How We Do It
Sustainability isn't enough
Mankind’s love affair with eating oysters has to do with its taste, for sure, but what makes it such a unique and religious experience for most of us is that it’s just so damn pure … a singular, unadulterated expression of nature. You pluck it from the open waters, crack it open, cut it loose and throw it back. No pomp. No artifice. No filter whatsoever. And so the last thing we’d want to do is to create a grow-out process that gets in the way of that purity.
We farm Crassostrea virginica, our region’s native oyster – it’s the only legally allowable oyster to grow on the East Coast (and we couldn’t be happier about that). In the wild, these oysters tend to grow in protective clusters (ie, oyster reefs), where the young oysters (‘spat’) cling to the side of an adult or host shell. These reefs are bastions for hundreds of species, like baby crabs and rockfish.
But harvesting these wild oysters is problematic. Firstly, you are pulling from a limited supply (one that can’t currently support its ecosystem, much less feed us). Secondly, to harvest them off the seafloor, you have to either hand tong for them (back breaking and tediously slow) or ‘dredge’ them (scraping the bottom clean and leaving nothing but mud). Lastly, and not insignificantly, you simply get a poor quality oyster, and that’s because the by-product of wild harvest is a denuded environment: oxygen poor and silty due to grass losses and malnourished due to its poor station in the water column.

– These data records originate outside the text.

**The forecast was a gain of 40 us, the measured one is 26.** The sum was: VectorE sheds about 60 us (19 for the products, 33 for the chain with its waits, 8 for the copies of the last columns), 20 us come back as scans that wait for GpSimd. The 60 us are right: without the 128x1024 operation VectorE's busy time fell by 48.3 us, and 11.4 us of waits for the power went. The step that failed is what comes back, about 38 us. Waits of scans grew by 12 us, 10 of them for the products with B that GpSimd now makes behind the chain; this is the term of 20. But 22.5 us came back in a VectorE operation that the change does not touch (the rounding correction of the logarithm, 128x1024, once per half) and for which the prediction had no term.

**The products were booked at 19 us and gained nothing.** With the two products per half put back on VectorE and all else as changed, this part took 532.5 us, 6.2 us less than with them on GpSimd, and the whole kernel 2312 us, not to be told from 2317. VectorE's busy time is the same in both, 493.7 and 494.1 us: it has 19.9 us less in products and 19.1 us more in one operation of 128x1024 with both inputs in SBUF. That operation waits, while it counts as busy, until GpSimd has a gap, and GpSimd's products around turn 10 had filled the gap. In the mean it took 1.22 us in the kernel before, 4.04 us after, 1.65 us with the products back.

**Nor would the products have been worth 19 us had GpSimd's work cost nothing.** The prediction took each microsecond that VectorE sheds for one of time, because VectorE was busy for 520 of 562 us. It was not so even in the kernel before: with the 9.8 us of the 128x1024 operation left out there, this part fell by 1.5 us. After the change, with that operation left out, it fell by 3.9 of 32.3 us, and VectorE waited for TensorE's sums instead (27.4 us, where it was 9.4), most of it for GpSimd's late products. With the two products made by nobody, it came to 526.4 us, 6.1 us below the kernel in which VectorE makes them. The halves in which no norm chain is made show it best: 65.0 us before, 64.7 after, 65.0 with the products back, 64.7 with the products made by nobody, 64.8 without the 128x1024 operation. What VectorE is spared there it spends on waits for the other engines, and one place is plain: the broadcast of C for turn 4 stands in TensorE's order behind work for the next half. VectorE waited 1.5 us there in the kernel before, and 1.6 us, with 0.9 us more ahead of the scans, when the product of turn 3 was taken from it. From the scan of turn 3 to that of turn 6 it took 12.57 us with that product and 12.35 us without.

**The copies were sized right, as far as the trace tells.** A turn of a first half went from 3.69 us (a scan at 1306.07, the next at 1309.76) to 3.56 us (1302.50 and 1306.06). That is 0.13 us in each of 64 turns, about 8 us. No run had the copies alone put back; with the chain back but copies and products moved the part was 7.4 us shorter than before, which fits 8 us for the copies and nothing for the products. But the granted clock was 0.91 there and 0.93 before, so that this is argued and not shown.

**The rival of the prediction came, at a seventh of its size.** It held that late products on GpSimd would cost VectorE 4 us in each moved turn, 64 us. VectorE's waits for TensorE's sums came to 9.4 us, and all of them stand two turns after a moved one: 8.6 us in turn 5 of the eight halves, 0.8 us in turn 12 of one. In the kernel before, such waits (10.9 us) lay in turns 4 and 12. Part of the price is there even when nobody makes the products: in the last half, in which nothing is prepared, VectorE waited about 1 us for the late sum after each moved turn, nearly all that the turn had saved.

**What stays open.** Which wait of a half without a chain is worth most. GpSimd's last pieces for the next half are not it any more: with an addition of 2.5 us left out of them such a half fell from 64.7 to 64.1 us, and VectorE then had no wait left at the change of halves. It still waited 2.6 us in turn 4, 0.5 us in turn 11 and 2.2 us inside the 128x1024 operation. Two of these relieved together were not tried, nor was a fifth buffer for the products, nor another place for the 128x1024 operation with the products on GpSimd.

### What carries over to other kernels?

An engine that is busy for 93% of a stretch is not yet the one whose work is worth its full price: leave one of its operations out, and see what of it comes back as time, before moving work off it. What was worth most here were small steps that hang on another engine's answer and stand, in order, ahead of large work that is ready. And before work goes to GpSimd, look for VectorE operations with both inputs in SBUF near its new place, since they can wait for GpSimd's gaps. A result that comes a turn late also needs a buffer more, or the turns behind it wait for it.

So what we do is to, first, choose farm locations that best support growth (firm bottom, good flow, nutrient dense)and then over time improve those conditions. We elevate the oysters off the bottom, where the food quality and quantity is greatly improved, and place them in cages (with ‘feet’ that lift them 6 inches off the seafloor) that can easily be extracted from the water with a simple hydraulic lift. By getting them off the bottom, grasses can then grow around and under the cages, supplying oxygen and reconstituting the seafloor. And harvesting the oysters can be an extremely delicate procedure, where by-catch (yes, these cages become mini-reefs and are home to countless organisms) can flow easily out of the side of the cage as we draw it from the water.

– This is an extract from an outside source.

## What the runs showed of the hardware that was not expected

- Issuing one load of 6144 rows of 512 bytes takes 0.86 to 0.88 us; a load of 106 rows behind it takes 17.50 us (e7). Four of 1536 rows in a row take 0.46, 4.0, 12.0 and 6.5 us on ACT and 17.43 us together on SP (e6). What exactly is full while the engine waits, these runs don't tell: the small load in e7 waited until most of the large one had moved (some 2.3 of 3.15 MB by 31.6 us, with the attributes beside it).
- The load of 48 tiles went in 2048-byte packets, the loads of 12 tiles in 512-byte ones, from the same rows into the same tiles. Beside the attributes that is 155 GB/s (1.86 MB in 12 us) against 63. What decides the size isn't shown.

But how is it sustainable if you’re still working with wild oysters? That’s where the story goes from good to great. Oysters in our region naturally spawn (ie, reproduce) when the water temperature hits around 75-degrees. Using a nursery system, we can trick the oysters into spawn simply by raising the water temperature. All of the subsequent larvae can be captured and ‘set’ on ‘culch’ (ground up oyster shell that serves the same purpose as the ‘host’ shell in the wild). The end result from a few dozen oysters is millions of ‘spat,’ which in the wild would have almost assuredly ended up landing and dying in the mud. And so our farms are purely additive – and that’s totally sustainable. But it gets better. Those oysters that we put in our cages will go on to reproduce, and those billions or larvae are released into the wild to further increase our public stocks. It’s about as win/win as it gets.

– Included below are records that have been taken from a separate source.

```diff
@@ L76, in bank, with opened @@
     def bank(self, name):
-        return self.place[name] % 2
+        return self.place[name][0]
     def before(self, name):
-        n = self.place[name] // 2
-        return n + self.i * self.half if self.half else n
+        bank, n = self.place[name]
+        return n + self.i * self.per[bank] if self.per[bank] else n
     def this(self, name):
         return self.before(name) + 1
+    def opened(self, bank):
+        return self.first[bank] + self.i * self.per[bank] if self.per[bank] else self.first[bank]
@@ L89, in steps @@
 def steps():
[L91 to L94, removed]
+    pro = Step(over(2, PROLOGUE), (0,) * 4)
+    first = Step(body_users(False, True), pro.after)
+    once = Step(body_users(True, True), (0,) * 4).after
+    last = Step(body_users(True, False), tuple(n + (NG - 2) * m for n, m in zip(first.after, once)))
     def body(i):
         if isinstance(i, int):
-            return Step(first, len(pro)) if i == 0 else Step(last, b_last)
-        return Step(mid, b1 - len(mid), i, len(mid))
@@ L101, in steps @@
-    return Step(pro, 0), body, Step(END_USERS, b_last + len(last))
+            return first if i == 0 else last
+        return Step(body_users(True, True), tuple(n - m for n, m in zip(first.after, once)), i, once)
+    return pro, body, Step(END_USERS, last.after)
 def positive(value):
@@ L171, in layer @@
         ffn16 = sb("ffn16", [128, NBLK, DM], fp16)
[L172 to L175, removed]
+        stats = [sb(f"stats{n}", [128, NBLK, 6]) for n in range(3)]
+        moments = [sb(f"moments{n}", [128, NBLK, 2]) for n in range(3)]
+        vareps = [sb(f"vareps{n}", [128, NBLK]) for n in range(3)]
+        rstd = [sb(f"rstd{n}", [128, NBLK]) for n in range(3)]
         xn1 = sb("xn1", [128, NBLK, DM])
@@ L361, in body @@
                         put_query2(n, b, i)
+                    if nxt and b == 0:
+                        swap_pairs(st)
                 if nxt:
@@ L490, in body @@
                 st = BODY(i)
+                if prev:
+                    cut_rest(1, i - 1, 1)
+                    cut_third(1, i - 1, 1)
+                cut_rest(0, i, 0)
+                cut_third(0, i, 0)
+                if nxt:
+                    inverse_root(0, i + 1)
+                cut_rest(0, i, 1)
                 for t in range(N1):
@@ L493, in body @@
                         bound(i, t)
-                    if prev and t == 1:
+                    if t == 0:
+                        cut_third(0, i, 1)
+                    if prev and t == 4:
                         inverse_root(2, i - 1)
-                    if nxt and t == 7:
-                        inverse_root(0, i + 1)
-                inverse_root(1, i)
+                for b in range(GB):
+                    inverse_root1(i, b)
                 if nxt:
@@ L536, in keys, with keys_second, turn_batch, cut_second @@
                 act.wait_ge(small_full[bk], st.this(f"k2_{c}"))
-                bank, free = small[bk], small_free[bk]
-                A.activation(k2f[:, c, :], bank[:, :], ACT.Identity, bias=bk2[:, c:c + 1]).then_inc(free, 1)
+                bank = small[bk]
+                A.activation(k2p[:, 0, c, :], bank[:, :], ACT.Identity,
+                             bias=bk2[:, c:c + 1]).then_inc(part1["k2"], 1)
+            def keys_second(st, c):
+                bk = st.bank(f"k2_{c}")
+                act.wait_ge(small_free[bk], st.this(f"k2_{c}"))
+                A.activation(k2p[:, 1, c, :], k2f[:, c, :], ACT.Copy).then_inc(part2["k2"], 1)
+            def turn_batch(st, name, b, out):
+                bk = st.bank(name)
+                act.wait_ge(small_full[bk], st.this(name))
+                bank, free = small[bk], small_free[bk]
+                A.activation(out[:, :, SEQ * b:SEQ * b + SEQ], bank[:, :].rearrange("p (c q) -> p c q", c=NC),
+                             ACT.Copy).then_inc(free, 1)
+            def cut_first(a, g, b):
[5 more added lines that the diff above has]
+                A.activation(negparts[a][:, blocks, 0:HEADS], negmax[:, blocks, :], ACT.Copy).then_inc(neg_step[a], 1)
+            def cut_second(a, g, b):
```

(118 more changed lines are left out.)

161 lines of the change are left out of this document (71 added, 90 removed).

So for the average consumer who chooses our oyster, this means you’re not sacrificing the purity that we love about oysters. What it means is that you’re choosing to support a new way of thinking about food production, one that is healthier, more respectful, and more delicious. It seems almost contradictory, but with cultured oysters, the more you eat, the more good you’re doing for our waters, our culture, and ultimately for the preservation of our native oyster.